Non accenna a fermarsi il trend negativo che sta caratterizzando ormai da diversi mesi la fiducia nei confronti del presidente del consiglio e del suo operato. Secondo i sondaggi di Nando Pagnoncelli, infatti, i consensi a favore di Matteo Renzi stanno progressivamente diminuendo, determinando un’ingente perdita a livello percentuale a favore dei leader delle opposizioni. “La fiducia in Matteo Renzi – si legge sulle colonne del Corriere della Sera – si attesta oggi al 36%, era al 61% al momento dell’insediamento ed era salita a oltre il 70% immediatamente dopo il successo delle Europee”. Non è trascorso nemmeno un anno da quelle elezioni che il Matteo nazionale è riuscito nella tragicomica impresa di erodere quasi la metà dei consensi, chiaro segnale, questo, del fallimento di una politica fondata (solo) su slogan e comunicazione ma priva di contenuti e prospettive degne del rispetto dei cittadini.

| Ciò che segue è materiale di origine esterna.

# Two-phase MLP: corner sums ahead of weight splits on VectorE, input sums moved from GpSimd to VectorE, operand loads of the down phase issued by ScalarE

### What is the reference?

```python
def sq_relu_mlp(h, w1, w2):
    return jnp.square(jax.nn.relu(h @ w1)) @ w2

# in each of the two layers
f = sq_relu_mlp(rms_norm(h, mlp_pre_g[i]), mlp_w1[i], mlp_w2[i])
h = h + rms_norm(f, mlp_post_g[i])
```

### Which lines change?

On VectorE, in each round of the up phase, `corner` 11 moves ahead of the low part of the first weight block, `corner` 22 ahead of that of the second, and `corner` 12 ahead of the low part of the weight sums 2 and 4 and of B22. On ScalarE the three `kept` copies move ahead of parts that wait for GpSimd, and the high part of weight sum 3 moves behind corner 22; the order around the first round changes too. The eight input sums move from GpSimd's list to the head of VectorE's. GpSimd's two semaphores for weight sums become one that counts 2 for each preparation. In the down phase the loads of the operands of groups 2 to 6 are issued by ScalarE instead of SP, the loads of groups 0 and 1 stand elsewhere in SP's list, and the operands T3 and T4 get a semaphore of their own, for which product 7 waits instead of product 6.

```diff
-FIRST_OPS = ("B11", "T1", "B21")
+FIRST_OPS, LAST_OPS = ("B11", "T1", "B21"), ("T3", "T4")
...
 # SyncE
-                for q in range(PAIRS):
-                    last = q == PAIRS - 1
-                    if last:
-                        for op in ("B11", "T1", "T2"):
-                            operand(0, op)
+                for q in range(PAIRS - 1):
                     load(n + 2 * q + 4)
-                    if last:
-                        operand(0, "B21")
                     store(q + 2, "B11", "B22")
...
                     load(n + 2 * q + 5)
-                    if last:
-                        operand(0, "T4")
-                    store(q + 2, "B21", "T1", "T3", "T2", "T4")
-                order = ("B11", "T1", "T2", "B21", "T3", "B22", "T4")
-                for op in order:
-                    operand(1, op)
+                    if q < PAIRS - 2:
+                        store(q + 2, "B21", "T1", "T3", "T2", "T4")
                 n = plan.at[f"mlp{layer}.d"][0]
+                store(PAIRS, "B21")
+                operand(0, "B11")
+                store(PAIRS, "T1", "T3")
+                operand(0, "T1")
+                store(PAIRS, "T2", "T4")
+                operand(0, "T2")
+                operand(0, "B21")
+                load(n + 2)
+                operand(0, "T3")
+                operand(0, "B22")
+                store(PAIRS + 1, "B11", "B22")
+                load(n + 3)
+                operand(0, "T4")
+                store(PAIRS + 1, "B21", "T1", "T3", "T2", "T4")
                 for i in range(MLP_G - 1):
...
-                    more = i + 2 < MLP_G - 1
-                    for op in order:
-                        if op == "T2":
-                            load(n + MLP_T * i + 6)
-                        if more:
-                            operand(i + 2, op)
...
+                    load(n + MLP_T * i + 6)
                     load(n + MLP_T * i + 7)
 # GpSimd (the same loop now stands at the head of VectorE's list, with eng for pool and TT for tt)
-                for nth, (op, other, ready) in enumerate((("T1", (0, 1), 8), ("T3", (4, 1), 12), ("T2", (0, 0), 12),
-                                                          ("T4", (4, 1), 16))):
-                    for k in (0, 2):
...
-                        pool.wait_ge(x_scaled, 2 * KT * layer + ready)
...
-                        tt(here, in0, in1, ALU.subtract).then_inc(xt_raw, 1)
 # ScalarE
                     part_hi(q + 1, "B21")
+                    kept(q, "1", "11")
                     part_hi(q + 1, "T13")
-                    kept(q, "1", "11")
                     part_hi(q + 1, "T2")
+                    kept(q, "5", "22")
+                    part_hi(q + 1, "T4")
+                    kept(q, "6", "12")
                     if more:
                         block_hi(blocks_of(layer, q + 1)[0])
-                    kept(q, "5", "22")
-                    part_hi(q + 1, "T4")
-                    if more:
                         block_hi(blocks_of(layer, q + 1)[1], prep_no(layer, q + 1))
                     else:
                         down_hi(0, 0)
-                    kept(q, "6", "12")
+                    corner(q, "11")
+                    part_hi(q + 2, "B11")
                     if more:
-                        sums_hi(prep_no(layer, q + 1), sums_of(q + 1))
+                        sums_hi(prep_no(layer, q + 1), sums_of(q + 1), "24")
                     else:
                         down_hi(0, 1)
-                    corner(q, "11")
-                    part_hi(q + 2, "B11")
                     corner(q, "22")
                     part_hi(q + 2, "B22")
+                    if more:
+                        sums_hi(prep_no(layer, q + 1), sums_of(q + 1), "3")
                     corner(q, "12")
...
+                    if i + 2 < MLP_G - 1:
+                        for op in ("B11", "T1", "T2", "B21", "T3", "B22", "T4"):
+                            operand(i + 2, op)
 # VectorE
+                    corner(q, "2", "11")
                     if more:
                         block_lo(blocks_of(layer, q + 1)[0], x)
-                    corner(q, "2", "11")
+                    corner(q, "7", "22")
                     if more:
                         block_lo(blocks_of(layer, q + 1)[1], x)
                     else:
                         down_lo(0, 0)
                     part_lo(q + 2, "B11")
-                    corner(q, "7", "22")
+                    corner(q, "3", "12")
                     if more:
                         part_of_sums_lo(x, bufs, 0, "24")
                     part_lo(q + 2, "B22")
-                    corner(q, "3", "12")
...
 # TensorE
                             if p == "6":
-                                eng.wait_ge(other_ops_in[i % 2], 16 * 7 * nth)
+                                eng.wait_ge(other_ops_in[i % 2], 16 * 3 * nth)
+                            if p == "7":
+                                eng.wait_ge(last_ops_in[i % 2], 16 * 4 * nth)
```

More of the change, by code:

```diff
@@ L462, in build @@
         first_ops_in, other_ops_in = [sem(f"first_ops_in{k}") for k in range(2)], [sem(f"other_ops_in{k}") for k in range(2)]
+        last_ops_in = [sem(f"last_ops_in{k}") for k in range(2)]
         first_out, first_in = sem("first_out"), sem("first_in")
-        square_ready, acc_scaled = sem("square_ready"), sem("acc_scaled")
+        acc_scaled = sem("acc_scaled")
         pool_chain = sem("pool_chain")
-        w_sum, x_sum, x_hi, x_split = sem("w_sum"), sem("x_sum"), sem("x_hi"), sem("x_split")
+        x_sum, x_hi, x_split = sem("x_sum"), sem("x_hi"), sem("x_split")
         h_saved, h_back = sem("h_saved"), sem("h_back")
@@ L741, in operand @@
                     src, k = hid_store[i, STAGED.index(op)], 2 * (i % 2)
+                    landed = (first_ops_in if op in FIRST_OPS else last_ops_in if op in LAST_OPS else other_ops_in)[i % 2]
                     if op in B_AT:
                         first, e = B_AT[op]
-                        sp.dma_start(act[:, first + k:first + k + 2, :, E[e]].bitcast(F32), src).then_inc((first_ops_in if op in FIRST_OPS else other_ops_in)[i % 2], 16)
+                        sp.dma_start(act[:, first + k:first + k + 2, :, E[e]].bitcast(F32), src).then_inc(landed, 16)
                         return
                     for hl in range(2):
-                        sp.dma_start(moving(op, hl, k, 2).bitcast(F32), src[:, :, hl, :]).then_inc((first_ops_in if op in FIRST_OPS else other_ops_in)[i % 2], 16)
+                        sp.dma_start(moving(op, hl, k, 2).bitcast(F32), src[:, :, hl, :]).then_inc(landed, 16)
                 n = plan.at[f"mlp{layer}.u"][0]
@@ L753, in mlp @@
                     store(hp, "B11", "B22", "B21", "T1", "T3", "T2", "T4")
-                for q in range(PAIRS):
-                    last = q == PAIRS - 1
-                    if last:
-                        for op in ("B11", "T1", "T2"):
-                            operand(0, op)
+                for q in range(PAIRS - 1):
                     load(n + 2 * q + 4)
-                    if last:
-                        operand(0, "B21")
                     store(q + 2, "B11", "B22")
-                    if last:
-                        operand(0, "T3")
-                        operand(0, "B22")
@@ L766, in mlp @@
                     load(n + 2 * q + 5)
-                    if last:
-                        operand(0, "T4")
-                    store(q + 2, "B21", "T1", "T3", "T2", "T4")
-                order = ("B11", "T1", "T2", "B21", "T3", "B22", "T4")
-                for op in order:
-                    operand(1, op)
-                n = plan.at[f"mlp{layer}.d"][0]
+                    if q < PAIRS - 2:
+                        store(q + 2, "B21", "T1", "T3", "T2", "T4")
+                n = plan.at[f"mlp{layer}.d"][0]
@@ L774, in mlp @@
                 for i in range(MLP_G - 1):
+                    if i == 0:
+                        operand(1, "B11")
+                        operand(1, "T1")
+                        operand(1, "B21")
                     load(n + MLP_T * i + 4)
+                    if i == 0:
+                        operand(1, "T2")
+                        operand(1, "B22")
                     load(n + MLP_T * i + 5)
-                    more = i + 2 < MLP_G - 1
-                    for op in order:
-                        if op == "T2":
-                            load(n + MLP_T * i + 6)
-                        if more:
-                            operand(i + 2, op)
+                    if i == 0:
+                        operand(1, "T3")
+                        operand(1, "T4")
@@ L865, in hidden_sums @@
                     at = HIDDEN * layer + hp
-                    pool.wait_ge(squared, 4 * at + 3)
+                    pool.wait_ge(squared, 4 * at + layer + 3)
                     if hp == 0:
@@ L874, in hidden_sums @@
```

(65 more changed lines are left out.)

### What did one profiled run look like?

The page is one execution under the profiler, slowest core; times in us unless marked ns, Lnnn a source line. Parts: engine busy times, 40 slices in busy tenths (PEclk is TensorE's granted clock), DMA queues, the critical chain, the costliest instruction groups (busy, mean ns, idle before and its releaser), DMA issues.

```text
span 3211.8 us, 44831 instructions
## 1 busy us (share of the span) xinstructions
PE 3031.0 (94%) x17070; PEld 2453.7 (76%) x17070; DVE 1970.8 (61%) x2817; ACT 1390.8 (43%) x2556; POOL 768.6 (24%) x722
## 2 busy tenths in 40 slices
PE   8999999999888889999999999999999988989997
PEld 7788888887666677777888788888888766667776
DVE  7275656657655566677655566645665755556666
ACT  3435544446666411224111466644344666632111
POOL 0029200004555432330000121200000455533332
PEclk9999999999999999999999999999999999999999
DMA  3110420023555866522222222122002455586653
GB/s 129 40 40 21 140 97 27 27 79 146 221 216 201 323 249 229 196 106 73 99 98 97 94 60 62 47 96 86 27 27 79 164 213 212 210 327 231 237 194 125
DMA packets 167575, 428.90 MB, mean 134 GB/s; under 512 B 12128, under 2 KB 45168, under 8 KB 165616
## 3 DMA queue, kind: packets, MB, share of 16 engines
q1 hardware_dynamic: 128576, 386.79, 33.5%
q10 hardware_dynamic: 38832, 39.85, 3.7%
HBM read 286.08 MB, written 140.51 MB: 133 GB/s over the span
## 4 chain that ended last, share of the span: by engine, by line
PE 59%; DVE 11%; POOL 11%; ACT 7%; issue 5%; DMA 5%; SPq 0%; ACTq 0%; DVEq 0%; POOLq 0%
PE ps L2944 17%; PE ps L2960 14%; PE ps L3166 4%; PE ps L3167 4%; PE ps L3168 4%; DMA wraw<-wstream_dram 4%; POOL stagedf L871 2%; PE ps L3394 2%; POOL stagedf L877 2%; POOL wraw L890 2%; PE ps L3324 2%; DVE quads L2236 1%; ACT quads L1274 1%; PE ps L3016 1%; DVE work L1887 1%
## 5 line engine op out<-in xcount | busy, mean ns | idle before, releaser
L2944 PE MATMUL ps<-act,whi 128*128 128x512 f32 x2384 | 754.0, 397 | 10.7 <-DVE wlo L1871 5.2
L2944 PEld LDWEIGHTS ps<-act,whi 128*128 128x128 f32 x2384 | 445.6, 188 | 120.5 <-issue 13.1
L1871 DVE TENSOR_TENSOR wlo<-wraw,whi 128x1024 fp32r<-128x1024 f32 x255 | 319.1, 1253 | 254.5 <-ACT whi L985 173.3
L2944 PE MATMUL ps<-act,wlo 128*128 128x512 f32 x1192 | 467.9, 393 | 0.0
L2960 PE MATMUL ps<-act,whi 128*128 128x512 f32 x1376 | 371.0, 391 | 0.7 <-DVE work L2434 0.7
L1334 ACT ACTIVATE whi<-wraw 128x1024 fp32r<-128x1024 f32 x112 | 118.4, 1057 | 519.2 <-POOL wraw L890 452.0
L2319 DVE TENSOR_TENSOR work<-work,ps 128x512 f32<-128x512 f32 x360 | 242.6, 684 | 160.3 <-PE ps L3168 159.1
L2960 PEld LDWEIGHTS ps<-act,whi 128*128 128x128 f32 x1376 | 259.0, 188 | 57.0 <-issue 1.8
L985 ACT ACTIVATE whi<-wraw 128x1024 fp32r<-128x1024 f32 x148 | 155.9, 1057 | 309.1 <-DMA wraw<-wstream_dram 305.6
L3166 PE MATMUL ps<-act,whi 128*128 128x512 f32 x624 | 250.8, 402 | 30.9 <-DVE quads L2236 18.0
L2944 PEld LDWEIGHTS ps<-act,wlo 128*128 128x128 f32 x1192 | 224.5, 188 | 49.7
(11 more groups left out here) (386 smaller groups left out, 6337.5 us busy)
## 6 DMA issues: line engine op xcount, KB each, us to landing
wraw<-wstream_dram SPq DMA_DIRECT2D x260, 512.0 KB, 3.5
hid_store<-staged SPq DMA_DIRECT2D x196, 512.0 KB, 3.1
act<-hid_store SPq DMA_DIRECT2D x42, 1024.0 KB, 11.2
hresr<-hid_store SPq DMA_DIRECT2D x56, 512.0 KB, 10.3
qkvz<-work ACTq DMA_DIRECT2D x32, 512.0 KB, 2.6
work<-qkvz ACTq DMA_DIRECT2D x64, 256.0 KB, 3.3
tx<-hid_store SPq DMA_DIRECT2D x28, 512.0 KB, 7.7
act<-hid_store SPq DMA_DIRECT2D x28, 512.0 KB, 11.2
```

Prospettive enormemente migliori, invece, sono quelle che fanno sognare l’altro Matteo, quello padano, che oggi caldeggia il sogno di innalzare i vessilli del patriottismo (pur sempre federalista, ma rispettoso di tutte le identità) anche in Aspromonte e nel Tavoliere. Il leader del Carroccio, sempre secondo quanto diffuso da Pagnoncelli, è riuscito nell’impresa (questa volta non tragicomica) di arrivare anche lui al 36% raggiungendo l’ex sindaco d’Italia. Ma Renzi – e questo è un dato che dovrebbe far riflettere – non deve guardarsi solo dall’europarlamentare lombardo ma anche da quella che, secondo le speranze di qualcuno, potrebbe o dovrebbe diventare la Le Pen italiana, seppur con i dovuti distinguo. Si tratta del Presidente di Fratelli d’Italia, Giorgia Meloni, che tocca quota 29%, quasi raggiungendo Beppe Grillo (risalito al 30%).

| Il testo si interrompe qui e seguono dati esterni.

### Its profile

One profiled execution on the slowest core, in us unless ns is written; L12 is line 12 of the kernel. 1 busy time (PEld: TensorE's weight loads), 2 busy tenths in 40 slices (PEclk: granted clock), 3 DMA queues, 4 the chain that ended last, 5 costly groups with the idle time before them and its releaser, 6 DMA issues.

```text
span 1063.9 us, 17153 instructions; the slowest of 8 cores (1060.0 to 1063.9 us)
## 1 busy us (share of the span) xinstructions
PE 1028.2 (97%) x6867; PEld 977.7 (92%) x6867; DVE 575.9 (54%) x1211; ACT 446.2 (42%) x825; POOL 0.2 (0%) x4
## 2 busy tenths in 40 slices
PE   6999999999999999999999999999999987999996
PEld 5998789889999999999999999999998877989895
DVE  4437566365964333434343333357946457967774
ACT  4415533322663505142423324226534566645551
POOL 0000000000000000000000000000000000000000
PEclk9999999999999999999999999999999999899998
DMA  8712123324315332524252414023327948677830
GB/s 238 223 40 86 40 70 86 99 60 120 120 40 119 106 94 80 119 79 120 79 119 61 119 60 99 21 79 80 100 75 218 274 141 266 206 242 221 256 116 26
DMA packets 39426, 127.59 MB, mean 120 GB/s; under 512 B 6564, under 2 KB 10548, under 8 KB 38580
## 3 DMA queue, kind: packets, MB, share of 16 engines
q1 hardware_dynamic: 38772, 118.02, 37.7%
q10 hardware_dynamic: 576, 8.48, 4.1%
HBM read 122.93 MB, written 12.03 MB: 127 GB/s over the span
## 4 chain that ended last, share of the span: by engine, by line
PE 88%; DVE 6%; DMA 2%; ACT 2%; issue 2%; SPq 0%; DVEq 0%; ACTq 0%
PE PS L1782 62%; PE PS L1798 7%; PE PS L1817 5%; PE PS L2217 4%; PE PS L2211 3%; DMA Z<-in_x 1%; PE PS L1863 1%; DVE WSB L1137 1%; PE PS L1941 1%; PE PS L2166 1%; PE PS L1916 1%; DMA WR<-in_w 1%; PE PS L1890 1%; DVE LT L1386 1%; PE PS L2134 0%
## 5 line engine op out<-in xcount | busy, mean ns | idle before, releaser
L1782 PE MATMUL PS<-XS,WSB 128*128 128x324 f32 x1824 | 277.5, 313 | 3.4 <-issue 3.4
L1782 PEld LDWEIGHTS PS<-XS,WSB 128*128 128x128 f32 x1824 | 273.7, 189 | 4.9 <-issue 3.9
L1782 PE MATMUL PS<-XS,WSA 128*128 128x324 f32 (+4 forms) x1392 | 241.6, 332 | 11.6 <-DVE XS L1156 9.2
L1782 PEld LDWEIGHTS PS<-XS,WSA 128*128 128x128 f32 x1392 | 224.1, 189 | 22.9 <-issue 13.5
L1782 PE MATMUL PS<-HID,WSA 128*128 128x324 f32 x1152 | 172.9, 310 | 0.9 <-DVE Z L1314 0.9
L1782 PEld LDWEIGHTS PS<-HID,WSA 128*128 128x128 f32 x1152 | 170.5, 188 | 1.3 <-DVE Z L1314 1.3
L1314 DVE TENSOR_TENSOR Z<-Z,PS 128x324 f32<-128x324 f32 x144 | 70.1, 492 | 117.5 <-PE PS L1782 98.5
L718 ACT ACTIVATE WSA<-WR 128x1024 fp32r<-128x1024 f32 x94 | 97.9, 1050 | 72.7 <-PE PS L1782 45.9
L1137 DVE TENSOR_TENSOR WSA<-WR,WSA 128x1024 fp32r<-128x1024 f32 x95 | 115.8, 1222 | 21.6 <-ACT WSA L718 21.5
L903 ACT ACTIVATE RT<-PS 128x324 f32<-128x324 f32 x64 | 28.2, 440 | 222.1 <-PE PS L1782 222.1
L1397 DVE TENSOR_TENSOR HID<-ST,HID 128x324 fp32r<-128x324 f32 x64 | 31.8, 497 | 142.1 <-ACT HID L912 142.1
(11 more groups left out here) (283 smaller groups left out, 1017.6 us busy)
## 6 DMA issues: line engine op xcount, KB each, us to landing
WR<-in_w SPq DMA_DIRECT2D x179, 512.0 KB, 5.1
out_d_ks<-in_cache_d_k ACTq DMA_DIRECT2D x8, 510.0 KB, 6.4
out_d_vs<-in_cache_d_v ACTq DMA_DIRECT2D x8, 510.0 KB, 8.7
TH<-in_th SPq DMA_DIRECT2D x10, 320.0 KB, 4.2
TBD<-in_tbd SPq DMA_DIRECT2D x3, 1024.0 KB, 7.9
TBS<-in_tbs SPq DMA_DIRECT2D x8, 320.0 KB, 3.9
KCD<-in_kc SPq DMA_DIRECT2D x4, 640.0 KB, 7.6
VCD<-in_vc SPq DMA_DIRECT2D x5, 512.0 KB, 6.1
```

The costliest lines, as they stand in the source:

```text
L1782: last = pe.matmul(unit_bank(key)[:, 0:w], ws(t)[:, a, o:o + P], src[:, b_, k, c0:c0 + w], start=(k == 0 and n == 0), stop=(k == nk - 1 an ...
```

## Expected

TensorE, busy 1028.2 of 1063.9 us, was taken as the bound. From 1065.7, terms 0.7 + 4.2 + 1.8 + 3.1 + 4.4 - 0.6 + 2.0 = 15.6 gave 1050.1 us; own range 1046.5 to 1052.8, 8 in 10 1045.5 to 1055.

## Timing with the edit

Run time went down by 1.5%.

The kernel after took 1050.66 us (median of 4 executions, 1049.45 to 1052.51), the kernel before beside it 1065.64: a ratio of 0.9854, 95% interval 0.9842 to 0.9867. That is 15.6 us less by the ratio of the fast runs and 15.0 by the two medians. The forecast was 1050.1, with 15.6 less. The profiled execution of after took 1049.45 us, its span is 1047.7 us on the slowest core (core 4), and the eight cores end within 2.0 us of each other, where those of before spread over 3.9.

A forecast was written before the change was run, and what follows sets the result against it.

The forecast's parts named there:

Sebbene non vi sia da stupirsi, considerati i recenti risultati delle elezioni regionali e comunali che hanno dimostrato come la luna di miele tra l’ex sindaco “democratico” di Firenze e i cittadini sia (quasi) finita, riportando gli italiani rovinosamente con i piedi per terra, i dati in questione impongono non poche riflessioni. La spesa pubblica rimane alta, dei tagli non c’è (quasi) neppure l’ombra, l’adeguamento delle spese sociali e sanitarie su tutto il territorio nazionale è un miraggio, i risultati in ambito lavorativo sono traballanti e incerti, il mese prima danno l’impressione di una ripresa per poi essere sconfessati il mese successivo. E adesso, come se tutto questo non fosse sufficiente, sul nostro tessuto bancario e sulla borsa rischia di abbattersi il pericolo del default della Grecia. E non è poco. Forse è giunto il momento di ammetterlo: probabilmente è il “progetto” (termine di per sè azzardato) renziano ad essere errato, a partire dalle sue fondamenta.